Research and development expense includes direct external costs such as fees
paid to third-party contractors and consultants, and internal direct and
indirect costs such as compensation and other expenses for research and
development personnel, supplies and materials, clinical trials and studies,
facility costs and depreciation.
Sales and Marketing Expense
Sales and marketing expense for the three months ended September 30, 2021
increased to $46.8 million from $37.4 million for the same period in the prior
year, primarily due to higher product promotional spend associated with the
launch of the QuickVue At-Home OTC COVID-19 Test, as well as increased freight
expense and higher compensation costs driven by increased headcount and improved
performance in the quarter, partially offset by a decrease in bad debt expense.

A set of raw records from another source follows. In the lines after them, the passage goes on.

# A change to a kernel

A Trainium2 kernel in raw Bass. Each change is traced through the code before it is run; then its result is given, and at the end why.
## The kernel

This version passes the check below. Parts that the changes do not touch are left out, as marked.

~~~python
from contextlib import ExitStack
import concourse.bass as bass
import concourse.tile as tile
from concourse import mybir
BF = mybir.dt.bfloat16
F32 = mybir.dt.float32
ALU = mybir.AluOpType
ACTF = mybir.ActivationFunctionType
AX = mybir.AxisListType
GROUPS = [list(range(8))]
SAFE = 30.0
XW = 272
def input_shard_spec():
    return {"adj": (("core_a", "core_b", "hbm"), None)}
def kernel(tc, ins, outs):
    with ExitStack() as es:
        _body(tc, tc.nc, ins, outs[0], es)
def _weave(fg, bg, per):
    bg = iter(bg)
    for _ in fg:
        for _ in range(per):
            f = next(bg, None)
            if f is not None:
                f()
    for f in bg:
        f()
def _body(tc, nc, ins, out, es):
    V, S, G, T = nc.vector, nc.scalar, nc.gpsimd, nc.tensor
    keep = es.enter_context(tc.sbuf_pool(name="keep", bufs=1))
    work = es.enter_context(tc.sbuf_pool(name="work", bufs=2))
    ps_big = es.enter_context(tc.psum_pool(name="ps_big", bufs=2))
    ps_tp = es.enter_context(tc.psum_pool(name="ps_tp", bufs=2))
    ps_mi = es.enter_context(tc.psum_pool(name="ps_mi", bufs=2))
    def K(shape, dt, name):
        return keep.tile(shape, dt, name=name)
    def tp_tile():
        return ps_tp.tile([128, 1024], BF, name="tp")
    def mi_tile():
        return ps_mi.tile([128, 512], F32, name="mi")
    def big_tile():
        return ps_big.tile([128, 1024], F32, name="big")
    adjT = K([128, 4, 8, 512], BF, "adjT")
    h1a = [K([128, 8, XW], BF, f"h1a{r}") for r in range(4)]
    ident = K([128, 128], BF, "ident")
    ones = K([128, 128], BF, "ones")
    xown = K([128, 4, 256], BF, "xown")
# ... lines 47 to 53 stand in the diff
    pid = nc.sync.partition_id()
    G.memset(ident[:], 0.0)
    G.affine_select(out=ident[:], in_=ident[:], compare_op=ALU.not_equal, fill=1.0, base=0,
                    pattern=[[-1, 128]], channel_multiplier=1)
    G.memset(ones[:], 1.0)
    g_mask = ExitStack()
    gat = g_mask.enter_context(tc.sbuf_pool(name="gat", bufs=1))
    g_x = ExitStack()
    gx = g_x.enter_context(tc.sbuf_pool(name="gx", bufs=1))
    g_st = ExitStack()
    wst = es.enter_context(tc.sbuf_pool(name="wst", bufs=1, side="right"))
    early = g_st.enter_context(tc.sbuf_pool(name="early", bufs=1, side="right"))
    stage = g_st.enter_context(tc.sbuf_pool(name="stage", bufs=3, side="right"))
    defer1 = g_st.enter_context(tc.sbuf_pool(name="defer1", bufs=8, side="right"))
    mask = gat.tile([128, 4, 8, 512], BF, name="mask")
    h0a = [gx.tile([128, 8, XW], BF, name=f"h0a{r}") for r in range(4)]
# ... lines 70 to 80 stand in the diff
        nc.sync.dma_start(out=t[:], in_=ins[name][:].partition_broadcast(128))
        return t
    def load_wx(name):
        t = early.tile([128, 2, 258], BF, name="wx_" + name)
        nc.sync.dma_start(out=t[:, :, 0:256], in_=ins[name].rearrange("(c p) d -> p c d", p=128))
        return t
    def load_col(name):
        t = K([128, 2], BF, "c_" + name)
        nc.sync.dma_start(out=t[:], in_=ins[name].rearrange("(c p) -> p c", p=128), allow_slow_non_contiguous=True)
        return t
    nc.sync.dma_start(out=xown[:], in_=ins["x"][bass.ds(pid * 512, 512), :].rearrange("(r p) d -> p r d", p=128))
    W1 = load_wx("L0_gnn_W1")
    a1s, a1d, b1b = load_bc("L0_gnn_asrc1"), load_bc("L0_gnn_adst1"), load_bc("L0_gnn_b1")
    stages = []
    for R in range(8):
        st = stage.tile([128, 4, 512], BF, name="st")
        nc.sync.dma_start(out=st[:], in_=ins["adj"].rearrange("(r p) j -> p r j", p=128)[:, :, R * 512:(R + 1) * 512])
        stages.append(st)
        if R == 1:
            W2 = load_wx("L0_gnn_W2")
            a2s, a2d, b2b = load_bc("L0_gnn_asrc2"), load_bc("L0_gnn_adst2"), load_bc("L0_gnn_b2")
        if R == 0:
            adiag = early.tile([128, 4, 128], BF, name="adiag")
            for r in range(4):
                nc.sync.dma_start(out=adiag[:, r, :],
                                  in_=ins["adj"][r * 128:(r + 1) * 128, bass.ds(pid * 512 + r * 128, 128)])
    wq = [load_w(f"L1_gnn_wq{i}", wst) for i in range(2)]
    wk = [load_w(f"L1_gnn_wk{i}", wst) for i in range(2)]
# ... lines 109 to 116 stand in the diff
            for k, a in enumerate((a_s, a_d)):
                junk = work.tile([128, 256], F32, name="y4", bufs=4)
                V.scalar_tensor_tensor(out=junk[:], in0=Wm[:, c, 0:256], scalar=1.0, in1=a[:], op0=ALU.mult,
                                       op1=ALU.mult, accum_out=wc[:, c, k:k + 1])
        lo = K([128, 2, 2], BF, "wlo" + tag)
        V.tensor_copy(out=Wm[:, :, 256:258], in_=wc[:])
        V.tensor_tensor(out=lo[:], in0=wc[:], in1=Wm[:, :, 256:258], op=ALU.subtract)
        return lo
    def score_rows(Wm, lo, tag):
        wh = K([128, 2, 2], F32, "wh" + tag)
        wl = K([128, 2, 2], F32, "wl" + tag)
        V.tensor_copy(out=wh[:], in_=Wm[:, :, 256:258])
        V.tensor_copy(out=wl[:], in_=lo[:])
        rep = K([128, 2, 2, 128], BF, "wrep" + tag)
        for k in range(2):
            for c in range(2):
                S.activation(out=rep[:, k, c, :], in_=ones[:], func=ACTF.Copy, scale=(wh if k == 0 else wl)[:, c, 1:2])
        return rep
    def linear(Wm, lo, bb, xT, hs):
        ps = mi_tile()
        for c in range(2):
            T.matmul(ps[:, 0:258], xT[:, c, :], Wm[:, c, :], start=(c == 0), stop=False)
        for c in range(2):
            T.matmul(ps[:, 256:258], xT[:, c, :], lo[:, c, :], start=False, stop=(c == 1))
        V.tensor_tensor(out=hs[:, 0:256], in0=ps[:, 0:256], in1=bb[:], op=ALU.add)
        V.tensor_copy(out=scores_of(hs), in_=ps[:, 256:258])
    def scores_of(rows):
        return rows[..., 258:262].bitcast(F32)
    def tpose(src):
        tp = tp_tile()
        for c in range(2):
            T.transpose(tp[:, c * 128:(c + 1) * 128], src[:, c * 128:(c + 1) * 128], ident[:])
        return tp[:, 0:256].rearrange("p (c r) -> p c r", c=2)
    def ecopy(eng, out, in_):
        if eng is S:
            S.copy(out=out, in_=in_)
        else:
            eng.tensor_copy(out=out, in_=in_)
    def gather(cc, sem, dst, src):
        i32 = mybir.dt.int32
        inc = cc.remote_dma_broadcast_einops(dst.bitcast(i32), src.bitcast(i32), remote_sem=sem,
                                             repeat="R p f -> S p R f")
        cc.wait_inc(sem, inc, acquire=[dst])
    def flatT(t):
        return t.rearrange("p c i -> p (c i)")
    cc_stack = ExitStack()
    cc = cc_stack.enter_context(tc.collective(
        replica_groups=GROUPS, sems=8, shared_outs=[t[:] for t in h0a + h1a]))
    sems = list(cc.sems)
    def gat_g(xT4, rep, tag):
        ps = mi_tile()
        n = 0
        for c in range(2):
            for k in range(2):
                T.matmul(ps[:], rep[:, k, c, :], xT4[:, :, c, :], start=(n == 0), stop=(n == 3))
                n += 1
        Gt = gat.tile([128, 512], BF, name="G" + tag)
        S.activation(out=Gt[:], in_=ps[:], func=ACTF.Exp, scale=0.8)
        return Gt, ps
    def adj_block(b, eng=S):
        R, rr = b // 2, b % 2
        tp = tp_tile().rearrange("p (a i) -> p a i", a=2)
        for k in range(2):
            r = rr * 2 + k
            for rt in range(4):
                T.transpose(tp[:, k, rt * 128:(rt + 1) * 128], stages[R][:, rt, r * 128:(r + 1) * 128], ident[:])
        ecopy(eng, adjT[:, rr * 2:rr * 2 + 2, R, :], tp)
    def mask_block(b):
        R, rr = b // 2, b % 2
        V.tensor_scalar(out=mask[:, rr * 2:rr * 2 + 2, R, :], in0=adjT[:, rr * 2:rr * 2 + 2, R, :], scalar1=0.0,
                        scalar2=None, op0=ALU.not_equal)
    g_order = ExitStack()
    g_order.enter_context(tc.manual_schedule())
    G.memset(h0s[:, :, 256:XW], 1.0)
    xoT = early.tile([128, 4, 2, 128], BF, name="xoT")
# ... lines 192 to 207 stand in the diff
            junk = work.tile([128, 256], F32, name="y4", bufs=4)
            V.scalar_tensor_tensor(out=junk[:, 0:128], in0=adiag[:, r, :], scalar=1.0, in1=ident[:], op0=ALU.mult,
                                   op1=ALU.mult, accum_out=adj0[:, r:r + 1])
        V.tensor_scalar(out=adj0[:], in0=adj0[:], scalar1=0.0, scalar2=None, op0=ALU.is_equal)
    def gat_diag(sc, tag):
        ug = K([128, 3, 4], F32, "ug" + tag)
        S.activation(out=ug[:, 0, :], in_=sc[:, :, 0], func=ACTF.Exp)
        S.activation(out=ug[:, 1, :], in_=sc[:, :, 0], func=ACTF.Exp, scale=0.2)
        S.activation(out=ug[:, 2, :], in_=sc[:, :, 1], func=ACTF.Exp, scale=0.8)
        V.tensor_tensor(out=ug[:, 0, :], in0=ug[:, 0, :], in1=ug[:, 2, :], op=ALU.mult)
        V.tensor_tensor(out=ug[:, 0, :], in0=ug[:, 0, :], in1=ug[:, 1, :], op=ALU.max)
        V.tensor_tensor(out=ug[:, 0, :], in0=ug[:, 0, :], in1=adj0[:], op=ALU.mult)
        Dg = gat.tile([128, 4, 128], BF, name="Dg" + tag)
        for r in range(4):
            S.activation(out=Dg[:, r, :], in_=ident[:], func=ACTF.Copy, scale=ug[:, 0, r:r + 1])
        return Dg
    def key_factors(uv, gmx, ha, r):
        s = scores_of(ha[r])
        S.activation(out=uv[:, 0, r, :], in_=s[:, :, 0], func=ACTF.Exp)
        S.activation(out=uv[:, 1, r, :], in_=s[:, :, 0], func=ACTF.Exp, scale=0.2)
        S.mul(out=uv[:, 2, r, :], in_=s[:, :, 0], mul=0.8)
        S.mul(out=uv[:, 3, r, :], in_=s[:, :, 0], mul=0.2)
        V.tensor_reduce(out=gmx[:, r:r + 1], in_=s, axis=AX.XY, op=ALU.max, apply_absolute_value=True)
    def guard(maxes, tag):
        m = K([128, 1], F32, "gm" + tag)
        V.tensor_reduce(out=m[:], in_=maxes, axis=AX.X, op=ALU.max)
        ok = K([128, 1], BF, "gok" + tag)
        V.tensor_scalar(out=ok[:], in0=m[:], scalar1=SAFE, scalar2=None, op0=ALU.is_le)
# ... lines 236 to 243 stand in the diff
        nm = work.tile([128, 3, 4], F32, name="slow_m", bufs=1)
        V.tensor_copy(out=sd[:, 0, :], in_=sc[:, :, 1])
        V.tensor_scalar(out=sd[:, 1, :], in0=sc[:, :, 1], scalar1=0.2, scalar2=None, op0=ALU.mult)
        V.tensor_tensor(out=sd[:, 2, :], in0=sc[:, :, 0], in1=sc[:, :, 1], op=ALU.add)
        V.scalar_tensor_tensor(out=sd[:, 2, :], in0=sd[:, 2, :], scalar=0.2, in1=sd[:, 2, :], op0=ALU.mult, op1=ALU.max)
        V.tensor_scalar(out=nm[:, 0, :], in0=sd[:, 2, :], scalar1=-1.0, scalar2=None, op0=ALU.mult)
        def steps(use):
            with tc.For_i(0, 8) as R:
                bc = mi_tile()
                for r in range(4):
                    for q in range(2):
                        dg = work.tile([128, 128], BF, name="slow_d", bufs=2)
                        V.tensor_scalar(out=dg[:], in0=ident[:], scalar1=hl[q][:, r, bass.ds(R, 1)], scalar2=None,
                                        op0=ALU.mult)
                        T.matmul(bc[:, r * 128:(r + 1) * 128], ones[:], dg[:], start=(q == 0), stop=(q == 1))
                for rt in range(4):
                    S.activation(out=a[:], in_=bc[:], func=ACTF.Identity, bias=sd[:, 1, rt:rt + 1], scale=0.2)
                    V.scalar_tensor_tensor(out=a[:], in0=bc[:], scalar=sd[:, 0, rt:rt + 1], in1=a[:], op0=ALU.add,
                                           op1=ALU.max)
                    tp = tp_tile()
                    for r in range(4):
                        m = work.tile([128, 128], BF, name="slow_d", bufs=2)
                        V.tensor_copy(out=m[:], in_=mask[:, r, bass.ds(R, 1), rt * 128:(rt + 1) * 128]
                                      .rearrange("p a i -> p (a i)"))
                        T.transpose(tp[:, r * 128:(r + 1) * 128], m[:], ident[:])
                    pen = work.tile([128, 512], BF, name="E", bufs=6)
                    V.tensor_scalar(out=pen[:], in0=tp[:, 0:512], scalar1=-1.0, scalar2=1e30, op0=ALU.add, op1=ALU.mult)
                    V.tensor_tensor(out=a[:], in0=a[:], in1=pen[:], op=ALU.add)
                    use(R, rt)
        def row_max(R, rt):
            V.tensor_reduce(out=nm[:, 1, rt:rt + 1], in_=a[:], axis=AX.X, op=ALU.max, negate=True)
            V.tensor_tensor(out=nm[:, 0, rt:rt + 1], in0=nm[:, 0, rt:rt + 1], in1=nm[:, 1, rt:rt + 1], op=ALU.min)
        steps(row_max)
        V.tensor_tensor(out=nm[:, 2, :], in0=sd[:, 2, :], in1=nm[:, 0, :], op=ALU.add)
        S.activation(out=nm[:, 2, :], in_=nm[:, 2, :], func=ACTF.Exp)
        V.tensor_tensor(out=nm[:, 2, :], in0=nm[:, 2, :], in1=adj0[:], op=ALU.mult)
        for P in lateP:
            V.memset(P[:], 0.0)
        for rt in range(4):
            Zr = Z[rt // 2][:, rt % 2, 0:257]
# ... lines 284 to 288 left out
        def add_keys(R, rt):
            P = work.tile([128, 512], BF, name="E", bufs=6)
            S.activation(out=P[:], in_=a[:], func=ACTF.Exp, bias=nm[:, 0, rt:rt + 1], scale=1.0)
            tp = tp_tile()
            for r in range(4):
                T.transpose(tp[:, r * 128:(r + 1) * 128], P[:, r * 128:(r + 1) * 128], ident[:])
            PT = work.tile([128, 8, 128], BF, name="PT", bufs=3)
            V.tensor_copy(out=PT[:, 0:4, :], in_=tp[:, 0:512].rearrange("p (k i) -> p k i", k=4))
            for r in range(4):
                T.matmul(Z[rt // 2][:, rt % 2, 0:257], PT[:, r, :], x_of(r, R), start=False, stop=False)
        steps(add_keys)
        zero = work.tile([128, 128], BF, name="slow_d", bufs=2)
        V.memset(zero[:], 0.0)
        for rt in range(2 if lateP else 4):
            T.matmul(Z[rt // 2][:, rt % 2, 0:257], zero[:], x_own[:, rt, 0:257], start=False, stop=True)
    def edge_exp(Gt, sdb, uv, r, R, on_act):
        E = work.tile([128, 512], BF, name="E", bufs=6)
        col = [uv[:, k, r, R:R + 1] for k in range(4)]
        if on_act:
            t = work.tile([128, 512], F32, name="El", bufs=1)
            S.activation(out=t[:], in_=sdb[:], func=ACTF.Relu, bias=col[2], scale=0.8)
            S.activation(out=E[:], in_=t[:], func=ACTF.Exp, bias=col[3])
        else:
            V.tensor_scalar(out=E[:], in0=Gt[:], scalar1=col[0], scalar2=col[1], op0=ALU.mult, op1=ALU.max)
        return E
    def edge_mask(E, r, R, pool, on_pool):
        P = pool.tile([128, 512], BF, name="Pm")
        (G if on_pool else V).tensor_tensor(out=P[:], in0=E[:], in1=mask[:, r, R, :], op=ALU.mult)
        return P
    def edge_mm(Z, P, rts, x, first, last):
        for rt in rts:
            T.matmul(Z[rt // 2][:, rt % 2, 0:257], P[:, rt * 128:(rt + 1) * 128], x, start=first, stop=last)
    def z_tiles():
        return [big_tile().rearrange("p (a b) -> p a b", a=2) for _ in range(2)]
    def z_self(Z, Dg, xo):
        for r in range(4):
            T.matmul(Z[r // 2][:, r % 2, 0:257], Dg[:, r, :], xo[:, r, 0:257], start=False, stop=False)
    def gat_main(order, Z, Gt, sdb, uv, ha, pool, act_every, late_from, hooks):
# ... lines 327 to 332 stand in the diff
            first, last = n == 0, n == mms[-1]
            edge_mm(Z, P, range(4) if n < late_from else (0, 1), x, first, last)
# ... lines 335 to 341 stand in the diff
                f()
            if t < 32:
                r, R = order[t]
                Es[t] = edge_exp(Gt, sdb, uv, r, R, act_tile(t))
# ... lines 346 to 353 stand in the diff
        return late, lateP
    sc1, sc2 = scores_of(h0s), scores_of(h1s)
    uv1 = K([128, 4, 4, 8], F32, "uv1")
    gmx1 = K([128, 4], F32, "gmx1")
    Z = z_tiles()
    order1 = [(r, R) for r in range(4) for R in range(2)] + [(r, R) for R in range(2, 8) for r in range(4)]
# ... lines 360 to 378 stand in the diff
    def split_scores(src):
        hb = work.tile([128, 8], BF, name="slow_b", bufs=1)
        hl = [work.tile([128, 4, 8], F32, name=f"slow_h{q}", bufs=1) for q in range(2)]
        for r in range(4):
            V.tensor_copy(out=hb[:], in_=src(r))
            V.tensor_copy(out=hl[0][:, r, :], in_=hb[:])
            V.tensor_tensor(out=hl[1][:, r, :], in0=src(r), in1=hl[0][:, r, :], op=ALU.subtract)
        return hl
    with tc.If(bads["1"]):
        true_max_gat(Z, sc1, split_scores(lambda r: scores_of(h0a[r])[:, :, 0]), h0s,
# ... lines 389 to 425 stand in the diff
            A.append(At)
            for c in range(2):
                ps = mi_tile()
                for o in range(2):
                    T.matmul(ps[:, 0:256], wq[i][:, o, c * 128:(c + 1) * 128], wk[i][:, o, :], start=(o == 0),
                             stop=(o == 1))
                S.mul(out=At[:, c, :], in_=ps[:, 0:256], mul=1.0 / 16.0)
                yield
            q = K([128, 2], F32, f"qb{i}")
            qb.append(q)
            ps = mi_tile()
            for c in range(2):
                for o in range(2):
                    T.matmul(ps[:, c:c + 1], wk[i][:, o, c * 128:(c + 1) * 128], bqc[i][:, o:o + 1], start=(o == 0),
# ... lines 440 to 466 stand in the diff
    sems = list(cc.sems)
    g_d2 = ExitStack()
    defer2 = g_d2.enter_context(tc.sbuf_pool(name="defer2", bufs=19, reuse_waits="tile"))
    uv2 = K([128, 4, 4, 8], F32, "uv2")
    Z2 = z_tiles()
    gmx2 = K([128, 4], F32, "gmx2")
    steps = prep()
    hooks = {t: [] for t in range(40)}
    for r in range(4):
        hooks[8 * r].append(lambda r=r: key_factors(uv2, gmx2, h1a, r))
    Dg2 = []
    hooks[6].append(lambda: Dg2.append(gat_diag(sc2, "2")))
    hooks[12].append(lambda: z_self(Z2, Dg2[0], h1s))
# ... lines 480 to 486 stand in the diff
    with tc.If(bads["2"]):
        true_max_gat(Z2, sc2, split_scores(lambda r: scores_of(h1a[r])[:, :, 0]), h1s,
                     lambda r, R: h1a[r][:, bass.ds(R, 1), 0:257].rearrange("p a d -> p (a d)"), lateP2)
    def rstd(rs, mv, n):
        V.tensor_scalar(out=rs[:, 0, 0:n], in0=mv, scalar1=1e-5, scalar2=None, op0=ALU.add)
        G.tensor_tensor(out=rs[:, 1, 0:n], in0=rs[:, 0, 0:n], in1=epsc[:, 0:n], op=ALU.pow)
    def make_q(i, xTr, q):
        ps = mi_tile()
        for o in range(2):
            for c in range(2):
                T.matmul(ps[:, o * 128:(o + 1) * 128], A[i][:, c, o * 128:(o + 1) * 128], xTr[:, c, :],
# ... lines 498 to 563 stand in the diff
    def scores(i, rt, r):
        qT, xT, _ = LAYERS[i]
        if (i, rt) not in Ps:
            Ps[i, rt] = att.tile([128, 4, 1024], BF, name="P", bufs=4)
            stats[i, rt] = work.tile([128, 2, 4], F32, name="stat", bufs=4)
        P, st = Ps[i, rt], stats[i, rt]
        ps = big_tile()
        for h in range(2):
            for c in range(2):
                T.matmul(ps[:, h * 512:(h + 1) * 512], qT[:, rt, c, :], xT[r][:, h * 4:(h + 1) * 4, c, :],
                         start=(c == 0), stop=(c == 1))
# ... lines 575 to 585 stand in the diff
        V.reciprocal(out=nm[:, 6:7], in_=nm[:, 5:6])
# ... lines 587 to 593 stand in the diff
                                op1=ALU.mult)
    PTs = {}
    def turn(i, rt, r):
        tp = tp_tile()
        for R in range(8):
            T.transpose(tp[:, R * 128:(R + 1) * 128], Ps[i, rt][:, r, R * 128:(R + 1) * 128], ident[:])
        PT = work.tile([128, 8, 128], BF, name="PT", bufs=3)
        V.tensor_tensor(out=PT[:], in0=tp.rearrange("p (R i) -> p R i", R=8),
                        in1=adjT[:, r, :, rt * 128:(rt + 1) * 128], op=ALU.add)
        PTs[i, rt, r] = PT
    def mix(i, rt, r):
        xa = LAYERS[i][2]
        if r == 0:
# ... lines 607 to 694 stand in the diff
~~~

General and Administrative Expense
General and administrative expense for the three months ended September 30, 2021
increased to $21.1 million from $16.4 million for the same period in the prior
year due to increased spend on IT projects and higher compensation costs driven
by increased headcount to support the growth of the business.
Acquisition and Integration Costs
Acquisition and integration costs decreased by $0.4 million for the three months
ended September 30, 2021 compared to the same period in the prior year.
Other Expense, Net
The following table compares Other expense, net, for the three months ended
September 30, 2021 and 2020 (in thousands, except percentages):
                                               Three months ended September 30,               Increase (decrease)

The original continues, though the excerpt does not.